=== SUPPLIED MATERIAL ===
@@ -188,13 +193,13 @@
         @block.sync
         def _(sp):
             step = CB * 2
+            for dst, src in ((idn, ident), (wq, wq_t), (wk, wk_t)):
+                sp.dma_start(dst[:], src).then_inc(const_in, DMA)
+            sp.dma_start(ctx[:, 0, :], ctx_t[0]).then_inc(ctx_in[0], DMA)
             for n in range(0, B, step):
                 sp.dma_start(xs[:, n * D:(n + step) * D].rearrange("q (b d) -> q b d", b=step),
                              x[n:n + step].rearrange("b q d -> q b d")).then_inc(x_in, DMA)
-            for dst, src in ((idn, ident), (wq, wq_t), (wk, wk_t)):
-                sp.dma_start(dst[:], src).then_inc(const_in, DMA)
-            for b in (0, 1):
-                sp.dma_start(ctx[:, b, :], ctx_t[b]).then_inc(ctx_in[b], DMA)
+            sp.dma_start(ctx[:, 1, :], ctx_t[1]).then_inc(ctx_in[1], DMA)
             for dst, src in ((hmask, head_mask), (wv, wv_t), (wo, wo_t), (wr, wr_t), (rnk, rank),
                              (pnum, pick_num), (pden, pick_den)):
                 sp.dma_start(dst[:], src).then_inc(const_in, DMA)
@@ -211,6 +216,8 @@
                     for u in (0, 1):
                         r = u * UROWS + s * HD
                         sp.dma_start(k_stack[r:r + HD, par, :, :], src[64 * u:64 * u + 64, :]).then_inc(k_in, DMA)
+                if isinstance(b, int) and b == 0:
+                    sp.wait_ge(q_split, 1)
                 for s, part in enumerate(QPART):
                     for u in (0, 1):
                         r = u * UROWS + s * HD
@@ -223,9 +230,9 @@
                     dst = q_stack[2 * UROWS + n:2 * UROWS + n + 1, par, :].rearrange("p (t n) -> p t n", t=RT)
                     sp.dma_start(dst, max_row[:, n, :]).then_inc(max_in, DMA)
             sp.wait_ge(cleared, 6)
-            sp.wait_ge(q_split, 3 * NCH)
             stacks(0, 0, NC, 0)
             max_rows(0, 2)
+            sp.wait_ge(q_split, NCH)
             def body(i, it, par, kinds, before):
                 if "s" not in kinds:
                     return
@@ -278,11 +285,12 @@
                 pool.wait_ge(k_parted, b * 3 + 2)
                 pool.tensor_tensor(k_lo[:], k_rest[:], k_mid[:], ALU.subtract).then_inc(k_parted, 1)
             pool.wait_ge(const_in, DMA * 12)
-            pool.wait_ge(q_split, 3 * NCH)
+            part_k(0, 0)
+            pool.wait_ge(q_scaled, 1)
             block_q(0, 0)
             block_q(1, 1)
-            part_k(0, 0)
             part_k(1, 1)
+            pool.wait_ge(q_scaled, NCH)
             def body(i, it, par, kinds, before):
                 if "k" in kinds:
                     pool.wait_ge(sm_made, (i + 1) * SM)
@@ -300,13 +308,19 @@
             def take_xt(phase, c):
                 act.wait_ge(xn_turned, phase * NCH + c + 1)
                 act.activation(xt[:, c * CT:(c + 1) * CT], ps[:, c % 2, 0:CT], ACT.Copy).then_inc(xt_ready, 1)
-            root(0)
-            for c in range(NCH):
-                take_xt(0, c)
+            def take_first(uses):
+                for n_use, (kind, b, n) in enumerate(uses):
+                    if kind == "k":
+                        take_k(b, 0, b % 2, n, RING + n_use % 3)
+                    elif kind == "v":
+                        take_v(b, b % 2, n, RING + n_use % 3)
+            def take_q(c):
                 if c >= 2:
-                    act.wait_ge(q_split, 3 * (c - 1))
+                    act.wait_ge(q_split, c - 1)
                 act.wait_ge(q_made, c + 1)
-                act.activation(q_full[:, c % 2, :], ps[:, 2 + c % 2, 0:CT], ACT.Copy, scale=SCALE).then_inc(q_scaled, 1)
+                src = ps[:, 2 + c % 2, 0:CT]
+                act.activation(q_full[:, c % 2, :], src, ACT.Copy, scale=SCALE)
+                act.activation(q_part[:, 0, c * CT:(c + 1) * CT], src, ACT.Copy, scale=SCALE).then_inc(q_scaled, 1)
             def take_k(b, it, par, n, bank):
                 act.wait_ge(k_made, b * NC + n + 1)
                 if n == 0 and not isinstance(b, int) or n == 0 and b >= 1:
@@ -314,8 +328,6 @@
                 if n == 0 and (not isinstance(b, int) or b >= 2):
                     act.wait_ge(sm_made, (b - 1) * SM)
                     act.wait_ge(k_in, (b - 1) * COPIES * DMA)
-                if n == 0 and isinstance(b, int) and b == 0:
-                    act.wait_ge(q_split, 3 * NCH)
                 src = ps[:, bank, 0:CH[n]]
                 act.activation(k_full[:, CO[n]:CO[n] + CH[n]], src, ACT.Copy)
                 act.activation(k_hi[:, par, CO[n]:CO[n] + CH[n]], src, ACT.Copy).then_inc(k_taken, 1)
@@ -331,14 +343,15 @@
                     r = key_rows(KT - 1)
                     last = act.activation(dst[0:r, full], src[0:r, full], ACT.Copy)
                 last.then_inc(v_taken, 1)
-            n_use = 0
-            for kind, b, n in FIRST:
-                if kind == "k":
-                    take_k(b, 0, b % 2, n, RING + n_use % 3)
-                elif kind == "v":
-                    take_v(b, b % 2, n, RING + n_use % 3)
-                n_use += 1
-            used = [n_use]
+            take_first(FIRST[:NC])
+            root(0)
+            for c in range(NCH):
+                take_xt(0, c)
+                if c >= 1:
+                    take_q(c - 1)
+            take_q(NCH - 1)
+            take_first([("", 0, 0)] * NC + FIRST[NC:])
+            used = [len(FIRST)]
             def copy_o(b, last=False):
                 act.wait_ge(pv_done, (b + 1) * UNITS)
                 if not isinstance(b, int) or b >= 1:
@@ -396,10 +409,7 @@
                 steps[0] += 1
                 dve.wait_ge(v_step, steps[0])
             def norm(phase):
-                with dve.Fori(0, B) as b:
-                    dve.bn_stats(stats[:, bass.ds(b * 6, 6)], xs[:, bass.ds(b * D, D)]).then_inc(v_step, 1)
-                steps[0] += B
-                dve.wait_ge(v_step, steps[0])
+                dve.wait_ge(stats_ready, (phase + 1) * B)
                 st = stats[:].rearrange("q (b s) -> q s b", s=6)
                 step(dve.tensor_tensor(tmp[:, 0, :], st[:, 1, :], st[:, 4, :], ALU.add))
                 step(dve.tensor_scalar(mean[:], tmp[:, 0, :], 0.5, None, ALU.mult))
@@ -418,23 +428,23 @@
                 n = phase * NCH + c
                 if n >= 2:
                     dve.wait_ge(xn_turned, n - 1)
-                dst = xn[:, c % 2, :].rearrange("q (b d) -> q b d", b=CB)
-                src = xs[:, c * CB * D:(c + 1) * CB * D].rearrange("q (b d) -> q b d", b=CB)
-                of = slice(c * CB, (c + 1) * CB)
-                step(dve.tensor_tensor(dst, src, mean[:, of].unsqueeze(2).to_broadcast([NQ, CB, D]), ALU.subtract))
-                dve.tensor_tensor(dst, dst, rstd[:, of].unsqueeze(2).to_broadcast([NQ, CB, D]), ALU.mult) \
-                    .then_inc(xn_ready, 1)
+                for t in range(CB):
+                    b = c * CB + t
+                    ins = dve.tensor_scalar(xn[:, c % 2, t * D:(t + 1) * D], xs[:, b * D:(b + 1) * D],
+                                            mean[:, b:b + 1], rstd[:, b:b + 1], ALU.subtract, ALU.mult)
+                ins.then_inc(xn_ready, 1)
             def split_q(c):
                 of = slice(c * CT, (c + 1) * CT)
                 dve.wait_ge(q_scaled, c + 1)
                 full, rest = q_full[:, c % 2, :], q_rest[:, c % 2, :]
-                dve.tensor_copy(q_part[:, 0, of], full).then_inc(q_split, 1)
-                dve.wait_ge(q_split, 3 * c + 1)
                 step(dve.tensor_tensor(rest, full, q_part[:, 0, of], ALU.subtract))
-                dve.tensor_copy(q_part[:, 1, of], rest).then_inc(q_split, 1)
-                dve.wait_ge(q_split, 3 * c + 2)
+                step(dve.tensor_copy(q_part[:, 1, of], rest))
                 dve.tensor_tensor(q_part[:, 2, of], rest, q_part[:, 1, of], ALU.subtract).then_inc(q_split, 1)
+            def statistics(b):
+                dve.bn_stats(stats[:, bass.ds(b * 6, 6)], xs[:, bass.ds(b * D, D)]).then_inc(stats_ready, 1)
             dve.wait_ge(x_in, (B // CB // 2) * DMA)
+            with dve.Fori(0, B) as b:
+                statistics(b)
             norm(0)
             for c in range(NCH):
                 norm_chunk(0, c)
===
> [INSTRUCTIONS FOR THE TASK]: The expected answer is an exact copy of the lines above, beginning at the line with "sp.wait_ge(cleared, 6)" and ending at the line with "k_mid[:], ALU.subtract).then_inc(k_parted, 1)", with both ends in.

> [SOLUTION]:
             sp.wait_ge(cleared, 6)
-            sp.wait_ge(q_split, 3 * NCH)
             stacks(0, 0, NC, 0)
             max_rows(0, 2)
+            sp.wait_ge(q_split, NCH)
             def body(i, it, par, kinds, before):
                 if "s" not in kinds:
                     return
@@ -278,11 +285,12 @@
                 pool.wait_ge(k_parted, b * 3 + 2)
                 pool.tensor_tensor(k_lo[:], k_rest[:], k_mid[:], ALU.subtract).then_inc(k_parted, 1)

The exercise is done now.